The fact that you were (deliberately?) obtuse to the above, and not interested in listening or engaging in any syllogism on the matter, but instead were committed to mouth-ahead-of-brain says a lot about you. Just as the fact that I have gone to the lengths of writing a post like this, when I have worked for almost 22 years at The Plaza, and have been largely silent about my job (in more than 11 years of posting on two blogs!), and the folks like you that I run into there, says a lot about my level of frustration with the amount of excrement consumption I must undertake at my job on a weekly basis.
You are not winning this blog's dubious distinction today because the things you did and said are really so unusual, but exactly because they have become commonplace. Pervasive. The customer is always right, aren't they? Even when they don't know jack.
The fact is, that if you were to, God forbid, suffer a sudden reversal of fortune, and come to my Coffee Paradise to work, chances are you would be trained by me (Wouldn't that be fun?! Could you imagine the certification test I would give you?! I'm rubbing my hands together, thinking of it, lol). And if you were, it would take at least two weeks before you would know enough about my job to be certified as a Big-Time Coffee Drink Maker. That means two, maybe three weeks before you could even be left behind the bar alone.
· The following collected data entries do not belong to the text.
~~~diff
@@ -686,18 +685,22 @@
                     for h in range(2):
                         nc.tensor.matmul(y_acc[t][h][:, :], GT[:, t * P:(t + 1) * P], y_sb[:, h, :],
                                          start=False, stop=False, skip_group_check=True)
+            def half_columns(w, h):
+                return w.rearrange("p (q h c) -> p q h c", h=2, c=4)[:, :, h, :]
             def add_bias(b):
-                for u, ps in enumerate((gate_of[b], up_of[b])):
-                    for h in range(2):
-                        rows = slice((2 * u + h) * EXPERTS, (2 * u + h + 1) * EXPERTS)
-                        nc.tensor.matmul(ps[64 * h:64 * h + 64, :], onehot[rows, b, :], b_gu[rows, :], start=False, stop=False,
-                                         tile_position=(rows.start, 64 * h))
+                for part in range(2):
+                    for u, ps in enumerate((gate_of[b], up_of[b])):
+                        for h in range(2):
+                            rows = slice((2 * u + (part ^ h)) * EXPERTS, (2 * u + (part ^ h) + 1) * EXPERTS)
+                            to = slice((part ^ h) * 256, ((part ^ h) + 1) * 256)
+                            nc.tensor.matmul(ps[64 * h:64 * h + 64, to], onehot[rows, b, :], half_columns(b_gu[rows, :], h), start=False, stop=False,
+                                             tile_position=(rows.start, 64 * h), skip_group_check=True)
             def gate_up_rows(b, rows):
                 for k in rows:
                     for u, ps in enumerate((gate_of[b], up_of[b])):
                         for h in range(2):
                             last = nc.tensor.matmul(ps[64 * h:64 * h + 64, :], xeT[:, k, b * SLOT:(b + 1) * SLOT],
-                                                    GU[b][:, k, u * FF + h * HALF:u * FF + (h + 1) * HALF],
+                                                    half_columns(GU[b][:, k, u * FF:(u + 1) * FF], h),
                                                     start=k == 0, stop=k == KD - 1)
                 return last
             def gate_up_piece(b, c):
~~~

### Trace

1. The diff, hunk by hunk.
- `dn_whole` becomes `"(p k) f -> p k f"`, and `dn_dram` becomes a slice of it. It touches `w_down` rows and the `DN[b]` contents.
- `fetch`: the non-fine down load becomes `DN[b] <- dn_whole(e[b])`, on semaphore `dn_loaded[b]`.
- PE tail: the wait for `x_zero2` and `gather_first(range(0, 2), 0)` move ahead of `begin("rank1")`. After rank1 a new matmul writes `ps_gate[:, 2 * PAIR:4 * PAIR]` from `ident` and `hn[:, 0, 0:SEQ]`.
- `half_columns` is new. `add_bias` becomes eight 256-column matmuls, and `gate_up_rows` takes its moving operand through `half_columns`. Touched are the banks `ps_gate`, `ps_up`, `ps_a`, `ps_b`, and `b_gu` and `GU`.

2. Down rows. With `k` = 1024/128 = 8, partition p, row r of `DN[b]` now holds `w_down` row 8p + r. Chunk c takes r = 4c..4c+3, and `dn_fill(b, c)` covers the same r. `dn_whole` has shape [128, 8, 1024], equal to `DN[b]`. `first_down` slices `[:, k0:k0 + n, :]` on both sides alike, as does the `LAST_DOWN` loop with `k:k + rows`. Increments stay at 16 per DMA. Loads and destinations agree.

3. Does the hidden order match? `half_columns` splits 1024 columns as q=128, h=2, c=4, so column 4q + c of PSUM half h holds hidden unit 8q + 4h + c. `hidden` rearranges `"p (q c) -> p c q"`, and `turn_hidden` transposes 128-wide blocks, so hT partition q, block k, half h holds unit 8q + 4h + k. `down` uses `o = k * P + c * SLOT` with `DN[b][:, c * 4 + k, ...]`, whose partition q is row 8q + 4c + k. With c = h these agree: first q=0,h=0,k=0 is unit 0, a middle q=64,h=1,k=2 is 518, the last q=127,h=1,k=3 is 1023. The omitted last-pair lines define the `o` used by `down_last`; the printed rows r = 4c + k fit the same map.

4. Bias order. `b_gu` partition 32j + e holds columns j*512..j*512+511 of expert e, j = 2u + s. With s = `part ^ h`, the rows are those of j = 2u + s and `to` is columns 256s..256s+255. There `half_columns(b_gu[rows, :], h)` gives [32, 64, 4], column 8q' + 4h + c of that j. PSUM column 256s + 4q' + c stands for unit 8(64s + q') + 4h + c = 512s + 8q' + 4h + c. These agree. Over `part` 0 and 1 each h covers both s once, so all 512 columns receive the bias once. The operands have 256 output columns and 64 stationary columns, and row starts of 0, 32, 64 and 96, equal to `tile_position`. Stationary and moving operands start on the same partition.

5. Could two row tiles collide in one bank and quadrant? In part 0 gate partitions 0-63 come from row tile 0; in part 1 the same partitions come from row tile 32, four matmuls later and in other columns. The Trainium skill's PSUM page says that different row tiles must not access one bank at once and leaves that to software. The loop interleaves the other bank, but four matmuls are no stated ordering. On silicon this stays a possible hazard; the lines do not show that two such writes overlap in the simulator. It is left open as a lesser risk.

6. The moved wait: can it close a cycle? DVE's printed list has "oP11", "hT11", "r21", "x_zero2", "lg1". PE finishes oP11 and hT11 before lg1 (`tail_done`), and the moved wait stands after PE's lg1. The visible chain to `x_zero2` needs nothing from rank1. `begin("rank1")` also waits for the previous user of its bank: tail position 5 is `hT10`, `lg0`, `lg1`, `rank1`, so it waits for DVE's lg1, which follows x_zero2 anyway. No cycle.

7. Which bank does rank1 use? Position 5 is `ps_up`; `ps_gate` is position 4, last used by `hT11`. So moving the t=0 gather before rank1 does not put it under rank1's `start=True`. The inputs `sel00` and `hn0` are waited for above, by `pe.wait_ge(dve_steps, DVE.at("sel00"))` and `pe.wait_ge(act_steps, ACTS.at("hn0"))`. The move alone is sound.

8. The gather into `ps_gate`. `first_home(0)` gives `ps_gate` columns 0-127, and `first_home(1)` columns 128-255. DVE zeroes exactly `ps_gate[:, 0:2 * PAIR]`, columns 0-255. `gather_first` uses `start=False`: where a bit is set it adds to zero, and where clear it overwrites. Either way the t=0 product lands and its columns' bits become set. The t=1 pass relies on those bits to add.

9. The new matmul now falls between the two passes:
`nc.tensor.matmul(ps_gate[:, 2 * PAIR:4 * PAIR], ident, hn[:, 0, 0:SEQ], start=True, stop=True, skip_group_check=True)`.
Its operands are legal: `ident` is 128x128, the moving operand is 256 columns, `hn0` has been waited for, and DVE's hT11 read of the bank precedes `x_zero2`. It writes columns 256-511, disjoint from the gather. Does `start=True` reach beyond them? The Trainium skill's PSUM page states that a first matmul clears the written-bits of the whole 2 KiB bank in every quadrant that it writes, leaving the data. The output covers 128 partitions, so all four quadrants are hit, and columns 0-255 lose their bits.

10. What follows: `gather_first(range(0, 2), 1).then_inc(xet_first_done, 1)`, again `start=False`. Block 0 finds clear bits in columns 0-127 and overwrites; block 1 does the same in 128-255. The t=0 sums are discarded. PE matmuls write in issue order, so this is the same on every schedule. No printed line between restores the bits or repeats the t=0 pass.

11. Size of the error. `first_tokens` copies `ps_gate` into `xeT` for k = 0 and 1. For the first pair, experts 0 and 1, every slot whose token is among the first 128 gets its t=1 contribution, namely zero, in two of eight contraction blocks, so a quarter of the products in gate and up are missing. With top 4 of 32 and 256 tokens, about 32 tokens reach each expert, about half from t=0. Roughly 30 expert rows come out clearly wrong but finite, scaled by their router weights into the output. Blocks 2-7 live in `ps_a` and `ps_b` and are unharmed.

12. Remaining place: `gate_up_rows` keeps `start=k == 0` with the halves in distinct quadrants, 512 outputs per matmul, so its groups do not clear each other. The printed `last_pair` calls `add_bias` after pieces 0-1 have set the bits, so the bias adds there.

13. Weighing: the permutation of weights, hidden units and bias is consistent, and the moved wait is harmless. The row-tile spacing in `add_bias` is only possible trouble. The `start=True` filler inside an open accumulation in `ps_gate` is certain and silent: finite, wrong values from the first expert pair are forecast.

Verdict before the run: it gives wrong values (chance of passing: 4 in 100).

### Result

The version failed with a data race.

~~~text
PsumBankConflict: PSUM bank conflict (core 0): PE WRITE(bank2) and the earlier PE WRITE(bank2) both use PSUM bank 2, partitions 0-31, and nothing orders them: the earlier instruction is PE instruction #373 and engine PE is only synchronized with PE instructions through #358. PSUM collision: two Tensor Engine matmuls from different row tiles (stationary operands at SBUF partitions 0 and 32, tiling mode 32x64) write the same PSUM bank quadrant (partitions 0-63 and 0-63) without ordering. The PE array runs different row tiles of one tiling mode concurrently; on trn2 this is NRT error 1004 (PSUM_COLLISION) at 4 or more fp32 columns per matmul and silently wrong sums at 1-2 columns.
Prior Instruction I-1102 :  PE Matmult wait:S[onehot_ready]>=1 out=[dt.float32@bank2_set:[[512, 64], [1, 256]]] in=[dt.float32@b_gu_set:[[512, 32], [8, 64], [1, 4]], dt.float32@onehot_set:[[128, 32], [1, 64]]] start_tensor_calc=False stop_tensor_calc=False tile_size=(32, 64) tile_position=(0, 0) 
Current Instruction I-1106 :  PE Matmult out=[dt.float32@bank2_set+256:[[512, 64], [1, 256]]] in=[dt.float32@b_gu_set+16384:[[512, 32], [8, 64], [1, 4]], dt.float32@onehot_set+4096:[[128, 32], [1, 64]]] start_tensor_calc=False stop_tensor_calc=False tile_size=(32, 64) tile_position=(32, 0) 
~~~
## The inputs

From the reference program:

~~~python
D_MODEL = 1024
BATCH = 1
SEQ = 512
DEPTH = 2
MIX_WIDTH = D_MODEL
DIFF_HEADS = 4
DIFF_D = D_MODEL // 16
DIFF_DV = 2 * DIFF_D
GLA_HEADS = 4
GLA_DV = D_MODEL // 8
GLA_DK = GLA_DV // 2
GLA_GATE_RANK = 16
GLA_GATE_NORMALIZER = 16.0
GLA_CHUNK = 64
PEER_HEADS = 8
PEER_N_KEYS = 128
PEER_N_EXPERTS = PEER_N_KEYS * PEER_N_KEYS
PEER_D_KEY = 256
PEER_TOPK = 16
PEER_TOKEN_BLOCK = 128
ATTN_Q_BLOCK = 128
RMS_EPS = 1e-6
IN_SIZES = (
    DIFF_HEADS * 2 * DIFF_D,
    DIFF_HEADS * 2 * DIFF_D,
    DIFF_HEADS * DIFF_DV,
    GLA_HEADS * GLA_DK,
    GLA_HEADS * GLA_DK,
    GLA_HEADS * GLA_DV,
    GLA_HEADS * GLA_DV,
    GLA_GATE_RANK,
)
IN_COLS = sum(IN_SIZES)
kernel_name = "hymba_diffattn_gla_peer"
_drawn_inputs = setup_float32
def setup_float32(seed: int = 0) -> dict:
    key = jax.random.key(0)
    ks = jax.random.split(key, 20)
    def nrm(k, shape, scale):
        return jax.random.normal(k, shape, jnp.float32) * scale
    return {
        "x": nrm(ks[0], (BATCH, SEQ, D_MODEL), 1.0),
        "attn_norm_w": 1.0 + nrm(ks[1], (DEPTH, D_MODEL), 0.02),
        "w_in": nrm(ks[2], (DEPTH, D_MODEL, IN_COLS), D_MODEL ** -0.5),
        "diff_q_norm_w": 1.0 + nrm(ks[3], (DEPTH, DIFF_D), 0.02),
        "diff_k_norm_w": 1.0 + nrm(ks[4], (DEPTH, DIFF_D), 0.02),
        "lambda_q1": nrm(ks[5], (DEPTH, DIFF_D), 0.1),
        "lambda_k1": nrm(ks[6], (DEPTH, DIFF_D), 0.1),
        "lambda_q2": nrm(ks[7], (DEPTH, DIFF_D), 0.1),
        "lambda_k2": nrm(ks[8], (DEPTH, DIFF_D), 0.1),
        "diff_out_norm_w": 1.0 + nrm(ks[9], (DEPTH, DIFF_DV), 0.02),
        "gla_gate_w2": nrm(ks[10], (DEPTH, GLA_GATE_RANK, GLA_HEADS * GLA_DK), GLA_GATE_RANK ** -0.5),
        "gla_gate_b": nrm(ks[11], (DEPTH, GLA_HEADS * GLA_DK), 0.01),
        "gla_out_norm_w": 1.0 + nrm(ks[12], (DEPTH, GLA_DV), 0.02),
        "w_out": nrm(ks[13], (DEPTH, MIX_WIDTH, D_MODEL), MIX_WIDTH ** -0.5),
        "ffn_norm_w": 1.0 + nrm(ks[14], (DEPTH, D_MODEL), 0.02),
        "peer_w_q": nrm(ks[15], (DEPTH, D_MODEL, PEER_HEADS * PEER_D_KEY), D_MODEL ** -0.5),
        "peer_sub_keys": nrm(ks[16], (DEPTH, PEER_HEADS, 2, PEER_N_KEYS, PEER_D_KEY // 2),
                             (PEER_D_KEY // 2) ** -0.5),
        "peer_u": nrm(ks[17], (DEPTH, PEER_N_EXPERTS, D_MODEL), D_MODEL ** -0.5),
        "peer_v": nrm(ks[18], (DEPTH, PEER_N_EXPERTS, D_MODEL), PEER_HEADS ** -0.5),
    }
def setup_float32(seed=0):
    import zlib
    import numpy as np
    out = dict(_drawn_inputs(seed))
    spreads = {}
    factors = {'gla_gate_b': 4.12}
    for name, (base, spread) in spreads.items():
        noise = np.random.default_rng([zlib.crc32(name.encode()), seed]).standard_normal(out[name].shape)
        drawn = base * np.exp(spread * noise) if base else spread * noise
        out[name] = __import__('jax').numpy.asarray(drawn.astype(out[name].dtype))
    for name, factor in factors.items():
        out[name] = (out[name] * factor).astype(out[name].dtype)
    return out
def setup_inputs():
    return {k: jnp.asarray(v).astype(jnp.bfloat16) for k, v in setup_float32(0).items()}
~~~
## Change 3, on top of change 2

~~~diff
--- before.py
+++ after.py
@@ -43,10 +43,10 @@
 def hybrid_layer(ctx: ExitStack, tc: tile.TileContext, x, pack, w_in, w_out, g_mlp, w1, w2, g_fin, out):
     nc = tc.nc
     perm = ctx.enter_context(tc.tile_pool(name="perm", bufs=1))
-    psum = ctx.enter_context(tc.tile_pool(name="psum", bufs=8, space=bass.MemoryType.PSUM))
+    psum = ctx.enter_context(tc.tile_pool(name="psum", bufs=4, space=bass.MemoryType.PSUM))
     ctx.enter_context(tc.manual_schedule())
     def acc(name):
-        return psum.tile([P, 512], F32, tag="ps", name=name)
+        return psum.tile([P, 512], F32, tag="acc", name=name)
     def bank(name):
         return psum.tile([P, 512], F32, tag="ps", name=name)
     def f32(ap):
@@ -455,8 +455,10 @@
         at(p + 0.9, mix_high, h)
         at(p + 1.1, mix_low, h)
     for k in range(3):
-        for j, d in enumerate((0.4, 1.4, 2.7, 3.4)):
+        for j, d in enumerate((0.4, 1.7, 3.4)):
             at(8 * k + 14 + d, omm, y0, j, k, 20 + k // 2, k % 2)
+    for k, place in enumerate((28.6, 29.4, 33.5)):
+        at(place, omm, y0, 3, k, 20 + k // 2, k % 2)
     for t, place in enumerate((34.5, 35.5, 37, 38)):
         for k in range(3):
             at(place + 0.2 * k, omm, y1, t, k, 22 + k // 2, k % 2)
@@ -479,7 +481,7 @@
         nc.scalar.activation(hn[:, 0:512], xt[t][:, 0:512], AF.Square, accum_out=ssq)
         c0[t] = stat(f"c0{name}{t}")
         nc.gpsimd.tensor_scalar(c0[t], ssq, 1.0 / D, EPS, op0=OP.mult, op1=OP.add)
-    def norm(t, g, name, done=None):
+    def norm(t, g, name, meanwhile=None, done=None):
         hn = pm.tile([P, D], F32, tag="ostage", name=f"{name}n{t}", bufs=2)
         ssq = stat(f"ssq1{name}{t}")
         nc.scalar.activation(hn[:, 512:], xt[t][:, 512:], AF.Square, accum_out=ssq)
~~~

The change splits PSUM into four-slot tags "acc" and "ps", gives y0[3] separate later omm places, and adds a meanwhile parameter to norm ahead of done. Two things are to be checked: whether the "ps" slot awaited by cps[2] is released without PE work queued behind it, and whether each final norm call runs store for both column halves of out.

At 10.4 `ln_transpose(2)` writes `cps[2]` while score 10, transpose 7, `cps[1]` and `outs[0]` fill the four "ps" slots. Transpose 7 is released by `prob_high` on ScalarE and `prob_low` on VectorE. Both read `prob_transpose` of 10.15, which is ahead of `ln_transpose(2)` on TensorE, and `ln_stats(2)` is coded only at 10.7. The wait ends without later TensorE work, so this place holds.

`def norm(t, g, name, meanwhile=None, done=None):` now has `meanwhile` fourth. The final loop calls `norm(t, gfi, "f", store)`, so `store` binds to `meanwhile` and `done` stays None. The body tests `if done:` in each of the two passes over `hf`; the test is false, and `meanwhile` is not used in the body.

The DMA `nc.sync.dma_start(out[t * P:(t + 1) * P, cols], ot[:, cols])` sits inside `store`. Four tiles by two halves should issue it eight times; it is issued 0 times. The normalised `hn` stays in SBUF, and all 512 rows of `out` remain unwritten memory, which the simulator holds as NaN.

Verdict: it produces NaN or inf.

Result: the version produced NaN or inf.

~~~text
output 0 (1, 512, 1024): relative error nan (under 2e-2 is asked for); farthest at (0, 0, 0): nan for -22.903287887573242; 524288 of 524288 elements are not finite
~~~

And 4-6 weeks before you'd really be confident that you knew how to do 90% of the job 90% of the time. Not to mention understanding the intricacies of The Plaza's foreign-owned corporation, as well as obeying the laws of four different entities, when most folks have only a rudimentary concept of how restaurants really run, evidenced by my having to explain 1-4, above.
So I'd appreciate it if you and your kind would stop telling me all about my job and how to do it, having drawn conclusions on same during, on average, a five-minute visit, Peabody.
(I thank my regular readers for indulging me by allowing me to go on a bit, as they say, for the purpose of edifying a certain segment of the population, not to mention venting).